MobileNet Object Classification Model

The Mobilenet network is a lightweight deep neural network proposed by Google for mobile phones and embedded scenarios. Its main feature is to use depthwise separable convolution instead of ordinary convolution, thereby reducing the amount of calculation and improving Computational efficiency of the network. The classification accuracy of the network on the ImageNet dataset has reached 70.8%. In the case of a small loss of accuracy, the amount of calculation is greatly reduced, making it possible for the neural network model to run smoothly on ordinary single-chip computers!


Input several images in order, output which category each image belongs to, and the confidence of the category.

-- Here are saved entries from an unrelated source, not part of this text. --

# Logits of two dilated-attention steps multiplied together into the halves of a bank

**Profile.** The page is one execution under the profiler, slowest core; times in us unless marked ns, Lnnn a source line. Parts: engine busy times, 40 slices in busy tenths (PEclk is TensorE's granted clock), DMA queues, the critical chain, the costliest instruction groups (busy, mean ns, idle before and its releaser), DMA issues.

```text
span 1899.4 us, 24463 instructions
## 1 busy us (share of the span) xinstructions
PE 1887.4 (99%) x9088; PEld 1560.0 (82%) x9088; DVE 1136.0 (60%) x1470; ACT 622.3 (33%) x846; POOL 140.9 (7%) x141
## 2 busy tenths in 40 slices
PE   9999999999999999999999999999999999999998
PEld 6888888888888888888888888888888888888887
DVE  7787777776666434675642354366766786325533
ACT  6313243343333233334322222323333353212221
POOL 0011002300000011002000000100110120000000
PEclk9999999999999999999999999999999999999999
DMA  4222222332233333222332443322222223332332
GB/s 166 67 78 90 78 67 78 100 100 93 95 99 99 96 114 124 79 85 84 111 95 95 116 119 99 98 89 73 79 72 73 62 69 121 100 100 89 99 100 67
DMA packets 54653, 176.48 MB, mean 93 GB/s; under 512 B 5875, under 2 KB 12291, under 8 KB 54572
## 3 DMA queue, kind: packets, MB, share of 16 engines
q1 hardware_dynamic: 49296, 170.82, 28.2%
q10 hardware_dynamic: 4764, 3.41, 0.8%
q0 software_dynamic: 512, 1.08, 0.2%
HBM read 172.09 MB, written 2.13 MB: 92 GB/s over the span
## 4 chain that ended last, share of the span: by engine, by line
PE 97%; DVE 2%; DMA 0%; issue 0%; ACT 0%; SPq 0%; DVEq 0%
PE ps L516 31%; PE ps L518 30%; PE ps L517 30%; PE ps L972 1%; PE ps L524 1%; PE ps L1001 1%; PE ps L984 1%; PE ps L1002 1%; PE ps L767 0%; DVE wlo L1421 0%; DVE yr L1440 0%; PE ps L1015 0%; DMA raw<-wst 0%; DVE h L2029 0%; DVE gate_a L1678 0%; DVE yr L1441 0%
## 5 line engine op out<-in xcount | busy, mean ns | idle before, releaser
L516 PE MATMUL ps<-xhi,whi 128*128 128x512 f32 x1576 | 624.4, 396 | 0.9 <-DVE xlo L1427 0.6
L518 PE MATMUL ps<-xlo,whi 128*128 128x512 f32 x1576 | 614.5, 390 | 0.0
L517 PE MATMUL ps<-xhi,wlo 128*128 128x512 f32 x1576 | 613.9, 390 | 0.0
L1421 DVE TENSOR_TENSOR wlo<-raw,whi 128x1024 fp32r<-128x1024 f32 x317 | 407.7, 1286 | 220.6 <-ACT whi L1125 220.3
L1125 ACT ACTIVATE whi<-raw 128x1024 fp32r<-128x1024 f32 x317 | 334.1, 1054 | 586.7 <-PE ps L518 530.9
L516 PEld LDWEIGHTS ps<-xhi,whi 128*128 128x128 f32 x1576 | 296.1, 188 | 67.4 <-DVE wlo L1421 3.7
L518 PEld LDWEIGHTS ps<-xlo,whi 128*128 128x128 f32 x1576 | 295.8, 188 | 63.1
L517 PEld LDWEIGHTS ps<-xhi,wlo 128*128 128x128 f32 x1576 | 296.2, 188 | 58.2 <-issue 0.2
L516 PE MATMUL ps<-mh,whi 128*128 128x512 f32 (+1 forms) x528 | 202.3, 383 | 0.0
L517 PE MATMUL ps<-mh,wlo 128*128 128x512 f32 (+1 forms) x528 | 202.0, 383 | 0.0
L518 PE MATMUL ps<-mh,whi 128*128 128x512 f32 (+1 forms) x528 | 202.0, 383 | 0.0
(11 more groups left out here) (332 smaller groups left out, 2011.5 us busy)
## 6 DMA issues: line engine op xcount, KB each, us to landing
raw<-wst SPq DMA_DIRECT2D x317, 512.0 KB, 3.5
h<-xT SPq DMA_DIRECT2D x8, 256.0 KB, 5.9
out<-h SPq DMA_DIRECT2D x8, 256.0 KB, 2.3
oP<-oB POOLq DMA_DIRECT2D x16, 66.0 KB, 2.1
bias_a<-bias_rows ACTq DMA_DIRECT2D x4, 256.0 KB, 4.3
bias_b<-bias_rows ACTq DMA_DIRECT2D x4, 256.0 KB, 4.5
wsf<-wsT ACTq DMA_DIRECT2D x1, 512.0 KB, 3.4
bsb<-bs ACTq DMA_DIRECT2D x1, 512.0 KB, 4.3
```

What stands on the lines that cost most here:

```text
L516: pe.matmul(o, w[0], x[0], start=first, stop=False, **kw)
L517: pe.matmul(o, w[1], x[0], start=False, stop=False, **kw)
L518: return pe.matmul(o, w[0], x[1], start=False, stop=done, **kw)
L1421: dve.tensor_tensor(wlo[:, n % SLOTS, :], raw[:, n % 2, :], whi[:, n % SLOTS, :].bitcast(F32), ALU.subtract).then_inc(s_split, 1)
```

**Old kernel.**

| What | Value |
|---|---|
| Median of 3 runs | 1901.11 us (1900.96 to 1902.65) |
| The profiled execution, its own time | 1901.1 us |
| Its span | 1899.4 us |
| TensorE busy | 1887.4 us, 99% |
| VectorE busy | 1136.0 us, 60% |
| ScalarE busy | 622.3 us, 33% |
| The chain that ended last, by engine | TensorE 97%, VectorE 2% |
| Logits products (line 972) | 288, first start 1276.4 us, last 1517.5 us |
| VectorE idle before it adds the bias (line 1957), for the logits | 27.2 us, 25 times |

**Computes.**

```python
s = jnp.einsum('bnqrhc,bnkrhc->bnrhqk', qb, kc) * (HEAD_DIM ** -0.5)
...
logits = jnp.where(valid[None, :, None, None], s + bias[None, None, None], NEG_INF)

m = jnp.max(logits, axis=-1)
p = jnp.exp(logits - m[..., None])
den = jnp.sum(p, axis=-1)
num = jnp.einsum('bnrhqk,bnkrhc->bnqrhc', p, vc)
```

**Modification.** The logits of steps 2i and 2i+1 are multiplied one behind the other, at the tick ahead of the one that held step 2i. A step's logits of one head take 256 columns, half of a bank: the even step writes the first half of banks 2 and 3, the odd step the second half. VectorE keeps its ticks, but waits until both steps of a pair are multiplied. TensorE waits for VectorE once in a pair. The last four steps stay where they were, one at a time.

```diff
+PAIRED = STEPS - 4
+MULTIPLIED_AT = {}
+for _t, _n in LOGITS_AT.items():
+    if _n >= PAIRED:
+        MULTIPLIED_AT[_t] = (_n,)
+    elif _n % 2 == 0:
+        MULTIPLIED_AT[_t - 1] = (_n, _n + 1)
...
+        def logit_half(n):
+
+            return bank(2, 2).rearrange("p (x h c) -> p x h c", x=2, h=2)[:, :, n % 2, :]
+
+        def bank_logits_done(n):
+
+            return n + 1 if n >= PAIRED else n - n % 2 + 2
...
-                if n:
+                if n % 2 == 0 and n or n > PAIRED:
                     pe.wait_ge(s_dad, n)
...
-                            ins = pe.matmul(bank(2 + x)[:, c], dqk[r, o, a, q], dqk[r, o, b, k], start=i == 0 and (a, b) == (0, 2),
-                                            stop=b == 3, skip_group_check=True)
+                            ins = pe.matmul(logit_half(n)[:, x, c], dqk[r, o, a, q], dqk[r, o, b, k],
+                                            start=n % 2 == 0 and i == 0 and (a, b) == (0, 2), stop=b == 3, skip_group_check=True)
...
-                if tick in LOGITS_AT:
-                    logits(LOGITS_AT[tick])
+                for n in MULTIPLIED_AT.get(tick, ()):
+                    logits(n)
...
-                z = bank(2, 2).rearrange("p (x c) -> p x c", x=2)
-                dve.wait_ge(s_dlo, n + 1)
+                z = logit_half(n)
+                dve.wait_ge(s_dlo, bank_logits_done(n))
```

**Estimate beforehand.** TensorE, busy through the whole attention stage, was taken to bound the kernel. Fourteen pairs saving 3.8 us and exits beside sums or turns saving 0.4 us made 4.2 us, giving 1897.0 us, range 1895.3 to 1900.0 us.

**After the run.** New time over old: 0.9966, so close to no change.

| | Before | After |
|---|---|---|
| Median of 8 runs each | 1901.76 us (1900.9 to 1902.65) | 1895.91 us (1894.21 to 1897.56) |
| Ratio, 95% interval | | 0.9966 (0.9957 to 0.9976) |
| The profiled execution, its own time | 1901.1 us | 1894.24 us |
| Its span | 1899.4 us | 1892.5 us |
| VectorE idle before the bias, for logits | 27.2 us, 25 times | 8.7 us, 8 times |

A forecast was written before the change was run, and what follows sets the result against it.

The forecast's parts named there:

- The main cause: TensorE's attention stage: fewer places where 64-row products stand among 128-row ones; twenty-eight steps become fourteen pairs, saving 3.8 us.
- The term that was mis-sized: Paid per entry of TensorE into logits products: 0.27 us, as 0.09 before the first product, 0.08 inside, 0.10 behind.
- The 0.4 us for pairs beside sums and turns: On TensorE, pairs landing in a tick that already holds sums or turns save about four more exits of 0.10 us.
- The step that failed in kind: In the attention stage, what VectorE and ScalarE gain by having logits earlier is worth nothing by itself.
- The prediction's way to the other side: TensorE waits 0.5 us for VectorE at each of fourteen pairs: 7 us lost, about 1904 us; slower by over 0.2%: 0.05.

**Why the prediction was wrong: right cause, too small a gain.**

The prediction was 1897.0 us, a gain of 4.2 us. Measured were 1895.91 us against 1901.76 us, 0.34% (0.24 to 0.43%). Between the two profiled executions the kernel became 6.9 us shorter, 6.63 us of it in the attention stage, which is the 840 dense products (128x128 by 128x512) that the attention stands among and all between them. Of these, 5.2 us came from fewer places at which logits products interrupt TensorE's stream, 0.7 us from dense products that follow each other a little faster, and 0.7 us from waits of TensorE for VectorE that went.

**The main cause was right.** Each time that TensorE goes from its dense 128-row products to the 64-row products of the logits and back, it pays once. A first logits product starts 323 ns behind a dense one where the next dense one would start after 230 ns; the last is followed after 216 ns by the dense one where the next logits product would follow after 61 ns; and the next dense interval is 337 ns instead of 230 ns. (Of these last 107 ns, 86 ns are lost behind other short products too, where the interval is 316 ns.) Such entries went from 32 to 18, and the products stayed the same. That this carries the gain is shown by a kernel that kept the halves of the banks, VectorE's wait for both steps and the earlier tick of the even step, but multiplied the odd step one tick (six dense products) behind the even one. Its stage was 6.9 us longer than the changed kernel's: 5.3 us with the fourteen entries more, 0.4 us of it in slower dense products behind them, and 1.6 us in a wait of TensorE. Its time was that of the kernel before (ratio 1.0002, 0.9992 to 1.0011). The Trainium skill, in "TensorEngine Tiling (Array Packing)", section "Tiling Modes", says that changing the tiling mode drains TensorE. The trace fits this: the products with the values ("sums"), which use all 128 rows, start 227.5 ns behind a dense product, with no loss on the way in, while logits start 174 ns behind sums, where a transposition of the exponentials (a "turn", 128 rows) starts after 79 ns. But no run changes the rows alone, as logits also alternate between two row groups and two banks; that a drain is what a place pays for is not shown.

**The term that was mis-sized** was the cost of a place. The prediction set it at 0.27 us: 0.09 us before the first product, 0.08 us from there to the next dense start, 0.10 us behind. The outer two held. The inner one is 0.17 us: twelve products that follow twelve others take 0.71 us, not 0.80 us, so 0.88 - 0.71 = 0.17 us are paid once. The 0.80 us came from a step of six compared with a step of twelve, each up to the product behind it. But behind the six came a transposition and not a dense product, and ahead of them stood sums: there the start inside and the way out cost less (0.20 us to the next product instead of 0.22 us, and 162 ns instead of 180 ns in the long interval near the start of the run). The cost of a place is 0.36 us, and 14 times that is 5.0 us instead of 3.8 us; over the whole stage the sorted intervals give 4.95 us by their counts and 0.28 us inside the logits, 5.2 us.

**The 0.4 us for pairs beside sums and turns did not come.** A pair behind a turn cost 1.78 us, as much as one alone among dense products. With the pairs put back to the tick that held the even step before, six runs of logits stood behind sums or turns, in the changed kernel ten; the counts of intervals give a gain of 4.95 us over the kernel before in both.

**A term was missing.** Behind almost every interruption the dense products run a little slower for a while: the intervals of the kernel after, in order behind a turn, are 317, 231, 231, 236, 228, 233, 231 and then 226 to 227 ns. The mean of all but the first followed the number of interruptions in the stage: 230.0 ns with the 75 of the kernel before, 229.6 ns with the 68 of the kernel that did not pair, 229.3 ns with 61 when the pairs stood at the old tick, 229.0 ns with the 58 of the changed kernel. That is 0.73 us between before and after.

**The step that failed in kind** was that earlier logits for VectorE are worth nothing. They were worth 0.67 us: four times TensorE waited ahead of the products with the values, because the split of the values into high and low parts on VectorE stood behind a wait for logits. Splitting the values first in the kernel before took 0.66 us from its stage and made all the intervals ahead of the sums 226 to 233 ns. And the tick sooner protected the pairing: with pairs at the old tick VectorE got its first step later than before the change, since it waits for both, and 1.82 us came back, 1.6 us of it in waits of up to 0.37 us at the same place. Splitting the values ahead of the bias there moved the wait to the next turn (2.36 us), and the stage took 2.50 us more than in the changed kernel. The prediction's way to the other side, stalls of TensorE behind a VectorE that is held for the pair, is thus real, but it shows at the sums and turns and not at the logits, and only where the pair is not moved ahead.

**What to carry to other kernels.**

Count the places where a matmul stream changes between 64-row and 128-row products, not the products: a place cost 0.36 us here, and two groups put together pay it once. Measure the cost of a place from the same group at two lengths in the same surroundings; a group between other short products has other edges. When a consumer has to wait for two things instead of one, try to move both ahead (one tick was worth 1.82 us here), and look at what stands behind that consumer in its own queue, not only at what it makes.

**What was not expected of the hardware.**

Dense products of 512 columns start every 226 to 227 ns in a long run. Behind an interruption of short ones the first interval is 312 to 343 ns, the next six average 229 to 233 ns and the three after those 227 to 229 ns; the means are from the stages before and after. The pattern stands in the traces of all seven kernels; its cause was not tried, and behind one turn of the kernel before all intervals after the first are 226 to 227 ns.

For those who are not very interested in the detailed principles, you can simply understand:

  • Convolution calculation has the function of extracting features. For example, the result of an image after a convolution calculation will extract the outline of the image, such as the classic Sobel edge detection. The result after a convolution calculation:

It can be said that through a convolution calculation, the outline of the image is extracted, which is the feature extraction function of convolution calculation.
After multiple convolution calculations, the features of different images will be extracted. You can see this process visualized at

  • After the entire network calculation consisting of countless convolution calculations and other calculations, an image with only 1000 pixels is finally output, and different classifications of image inputs are included. Among the 1000 pixels in the output layer, the value of one of the pixels It will be larger, and the classification corresponding to this pixel is the output result of the network. For example, if a panda image is input, if the value of the 388th pixel of the output layer is large and the value is 0.8, we will recognize that this image is a panda through this network, with a confidence level of 0.8.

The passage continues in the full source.